Just rewatching Sherlock and thinking about how great a show it actually is and how some of y'all still consider it "cringe" entirely because young women got really into it
This happens every time women get into anything. Suddenly it's something to be embarrassed of. And that goes for everything from fandoms to *careers*, because once a job becomes a woman's job it loses prestige and pay (see: secretaries, teachers). It's predictable and depressing.
If a fandom ends up heavily female-leaning, suddenly the thing they're fans of must not be good after all; and obviously the only reason they like it is because there's some attractive guy in it, right? Because female sexuality is the ultimate cringe. CHRIST.
To this DAY I see "SuperWhoLock" jokes, and every time I just scream inside, because you know what that was? Three fandoms with a lot of overlap, in genres (SFF, horror, mystery) that women a) have been a part of forever but b) are always being shoved aside in.
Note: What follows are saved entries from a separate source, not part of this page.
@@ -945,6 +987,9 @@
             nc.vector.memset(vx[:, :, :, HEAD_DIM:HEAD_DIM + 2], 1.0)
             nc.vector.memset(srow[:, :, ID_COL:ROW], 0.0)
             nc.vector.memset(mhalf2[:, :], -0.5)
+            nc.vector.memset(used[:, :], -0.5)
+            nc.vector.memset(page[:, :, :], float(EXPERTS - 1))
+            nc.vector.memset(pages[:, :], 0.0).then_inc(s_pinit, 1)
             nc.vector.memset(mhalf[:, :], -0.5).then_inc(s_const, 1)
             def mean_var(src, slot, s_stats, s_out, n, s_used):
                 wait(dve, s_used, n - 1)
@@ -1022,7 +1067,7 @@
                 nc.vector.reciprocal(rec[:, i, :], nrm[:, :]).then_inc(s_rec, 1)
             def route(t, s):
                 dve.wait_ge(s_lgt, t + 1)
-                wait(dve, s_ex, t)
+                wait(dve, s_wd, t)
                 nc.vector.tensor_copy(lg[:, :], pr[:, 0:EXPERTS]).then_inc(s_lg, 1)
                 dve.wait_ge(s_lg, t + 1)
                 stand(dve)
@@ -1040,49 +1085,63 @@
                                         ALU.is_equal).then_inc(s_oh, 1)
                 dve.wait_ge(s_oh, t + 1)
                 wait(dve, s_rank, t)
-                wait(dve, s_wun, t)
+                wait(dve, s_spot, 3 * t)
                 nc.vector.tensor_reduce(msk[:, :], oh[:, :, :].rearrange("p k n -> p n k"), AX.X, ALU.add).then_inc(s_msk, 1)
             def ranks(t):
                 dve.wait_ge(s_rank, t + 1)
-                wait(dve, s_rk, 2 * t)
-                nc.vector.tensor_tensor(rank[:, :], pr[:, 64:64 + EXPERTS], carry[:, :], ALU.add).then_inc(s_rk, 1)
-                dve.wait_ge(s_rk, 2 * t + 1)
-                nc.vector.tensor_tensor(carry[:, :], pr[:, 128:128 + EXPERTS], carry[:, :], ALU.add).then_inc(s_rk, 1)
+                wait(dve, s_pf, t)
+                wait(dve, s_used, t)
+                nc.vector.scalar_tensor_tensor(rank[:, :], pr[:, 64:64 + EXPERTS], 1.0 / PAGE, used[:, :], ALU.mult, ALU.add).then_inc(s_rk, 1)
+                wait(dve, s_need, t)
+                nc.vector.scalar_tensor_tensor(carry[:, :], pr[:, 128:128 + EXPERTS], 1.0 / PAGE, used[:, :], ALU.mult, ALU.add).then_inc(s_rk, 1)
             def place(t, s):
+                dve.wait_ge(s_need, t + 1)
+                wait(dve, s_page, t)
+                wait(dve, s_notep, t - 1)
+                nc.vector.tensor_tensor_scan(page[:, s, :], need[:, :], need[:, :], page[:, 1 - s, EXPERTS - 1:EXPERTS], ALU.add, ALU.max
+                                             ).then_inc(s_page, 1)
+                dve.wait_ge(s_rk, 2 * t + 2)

What we COULD'VE been doing was having some interesting conversations about women and genre fiction and fandom, and why those three shows had such a confluence, but instead we got "look at these women ruining these geeky things with their embarrassing way of liking stuff".
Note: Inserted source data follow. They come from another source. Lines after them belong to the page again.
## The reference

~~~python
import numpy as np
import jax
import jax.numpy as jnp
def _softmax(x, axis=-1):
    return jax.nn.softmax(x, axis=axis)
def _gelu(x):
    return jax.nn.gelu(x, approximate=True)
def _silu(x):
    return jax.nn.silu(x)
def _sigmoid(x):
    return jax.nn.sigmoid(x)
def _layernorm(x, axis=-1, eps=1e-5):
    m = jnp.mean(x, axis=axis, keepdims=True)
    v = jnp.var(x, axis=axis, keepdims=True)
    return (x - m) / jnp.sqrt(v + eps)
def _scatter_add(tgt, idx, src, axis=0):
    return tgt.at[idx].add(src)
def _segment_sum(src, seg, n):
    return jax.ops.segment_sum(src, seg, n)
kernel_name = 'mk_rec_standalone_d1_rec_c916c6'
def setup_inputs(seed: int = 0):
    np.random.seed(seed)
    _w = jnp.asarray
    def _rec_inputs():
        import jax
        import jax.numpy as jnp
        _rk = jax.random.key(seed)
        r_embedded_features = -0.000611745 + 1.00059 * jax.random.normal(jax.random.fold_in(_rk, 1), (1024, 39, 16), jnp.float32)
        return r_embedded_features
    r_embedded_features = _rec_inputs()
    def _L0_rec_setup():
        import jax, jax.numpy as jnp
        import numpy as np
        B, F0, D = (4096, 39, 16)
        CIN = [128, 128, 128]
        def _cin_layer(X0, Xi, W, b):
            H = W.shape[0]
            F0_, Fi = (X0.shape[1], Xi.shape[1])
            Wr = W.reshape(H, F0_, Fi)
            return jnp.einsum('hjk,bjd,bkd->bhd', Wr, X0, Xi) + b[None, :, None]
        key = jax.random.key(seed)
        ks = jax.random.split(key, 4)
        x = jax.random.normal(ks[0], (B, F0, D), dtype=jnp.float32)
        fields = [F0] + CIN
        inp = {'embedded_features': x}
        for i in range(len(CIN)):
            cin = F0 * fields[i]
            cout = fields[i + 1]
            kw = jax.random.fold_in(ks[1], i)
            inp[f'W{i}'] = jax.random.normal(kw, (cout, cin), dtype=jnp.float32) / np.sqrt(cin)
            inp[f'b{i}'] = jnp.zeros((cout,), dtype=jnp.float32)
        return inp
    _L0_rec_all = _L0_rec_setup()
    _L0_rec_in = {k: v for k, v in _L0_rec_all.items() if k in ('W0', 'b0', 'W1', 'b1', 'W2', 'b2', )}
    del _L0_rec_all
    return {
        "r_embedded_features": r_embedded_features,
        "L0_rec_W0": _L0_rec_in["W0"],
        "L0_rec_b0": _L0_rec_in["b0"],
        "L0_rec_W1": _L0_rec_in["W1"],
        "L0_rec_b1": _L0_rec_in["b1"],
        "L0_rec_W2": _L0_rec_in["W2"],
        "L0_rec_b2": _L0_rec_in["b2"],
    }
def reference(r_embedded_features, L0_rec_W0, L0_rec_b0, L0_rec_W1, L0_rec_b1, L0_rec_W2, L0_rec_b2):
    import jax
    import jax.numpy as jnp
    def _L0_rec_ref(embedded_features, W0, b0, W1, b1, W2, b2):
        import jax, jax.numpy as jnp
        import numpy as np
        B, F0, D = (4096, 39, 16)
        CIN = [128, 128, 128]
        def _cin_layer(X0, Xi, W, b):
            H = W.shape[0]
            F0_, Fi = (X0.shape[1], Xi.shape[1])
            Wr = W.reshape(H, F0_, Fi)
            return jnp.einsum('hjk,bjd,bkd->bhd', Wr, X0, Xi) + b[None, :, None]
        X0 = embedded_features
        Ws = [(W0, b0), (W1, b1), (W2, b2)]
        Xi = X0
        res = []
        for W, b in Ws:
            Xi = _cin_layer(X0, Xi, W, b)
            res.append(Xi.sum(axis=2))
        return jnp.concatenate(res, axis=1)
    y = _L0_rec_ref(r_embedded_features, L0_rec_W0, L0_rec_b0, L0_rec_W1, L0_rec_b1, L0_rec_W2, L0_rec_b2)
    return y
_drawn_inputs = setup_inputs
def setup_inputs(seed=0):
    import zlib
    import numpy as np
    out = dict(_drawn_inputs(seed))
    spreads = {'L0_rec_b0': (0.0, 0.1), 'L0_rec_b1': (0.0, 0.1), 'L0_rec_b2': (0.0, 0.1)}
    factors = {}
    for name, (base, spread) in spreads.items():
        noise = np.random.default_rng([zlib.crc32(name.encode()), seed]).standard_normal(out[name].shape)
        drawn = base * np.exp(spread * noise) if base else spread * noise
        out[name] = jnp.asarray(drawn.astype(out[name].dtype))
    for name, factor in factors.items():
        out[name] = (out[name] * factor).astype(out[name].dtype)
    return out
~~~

Frankly I think a big part of it is that some of y'all thought those shows were only for boys, and when women showed up, you had to make up reasons that their interest wasn't legitimate. And when it became clear you were outnumbered, you said, "Well, those shows are dumb anyway."
And it'd be fine with me if it was just your loss, but the relentless shaming of people (particularly women) for liking the thing you abandoned because you couldn't have it all to yourself... nah, I'm never gonna be okay with that. And it will happen again. It always does.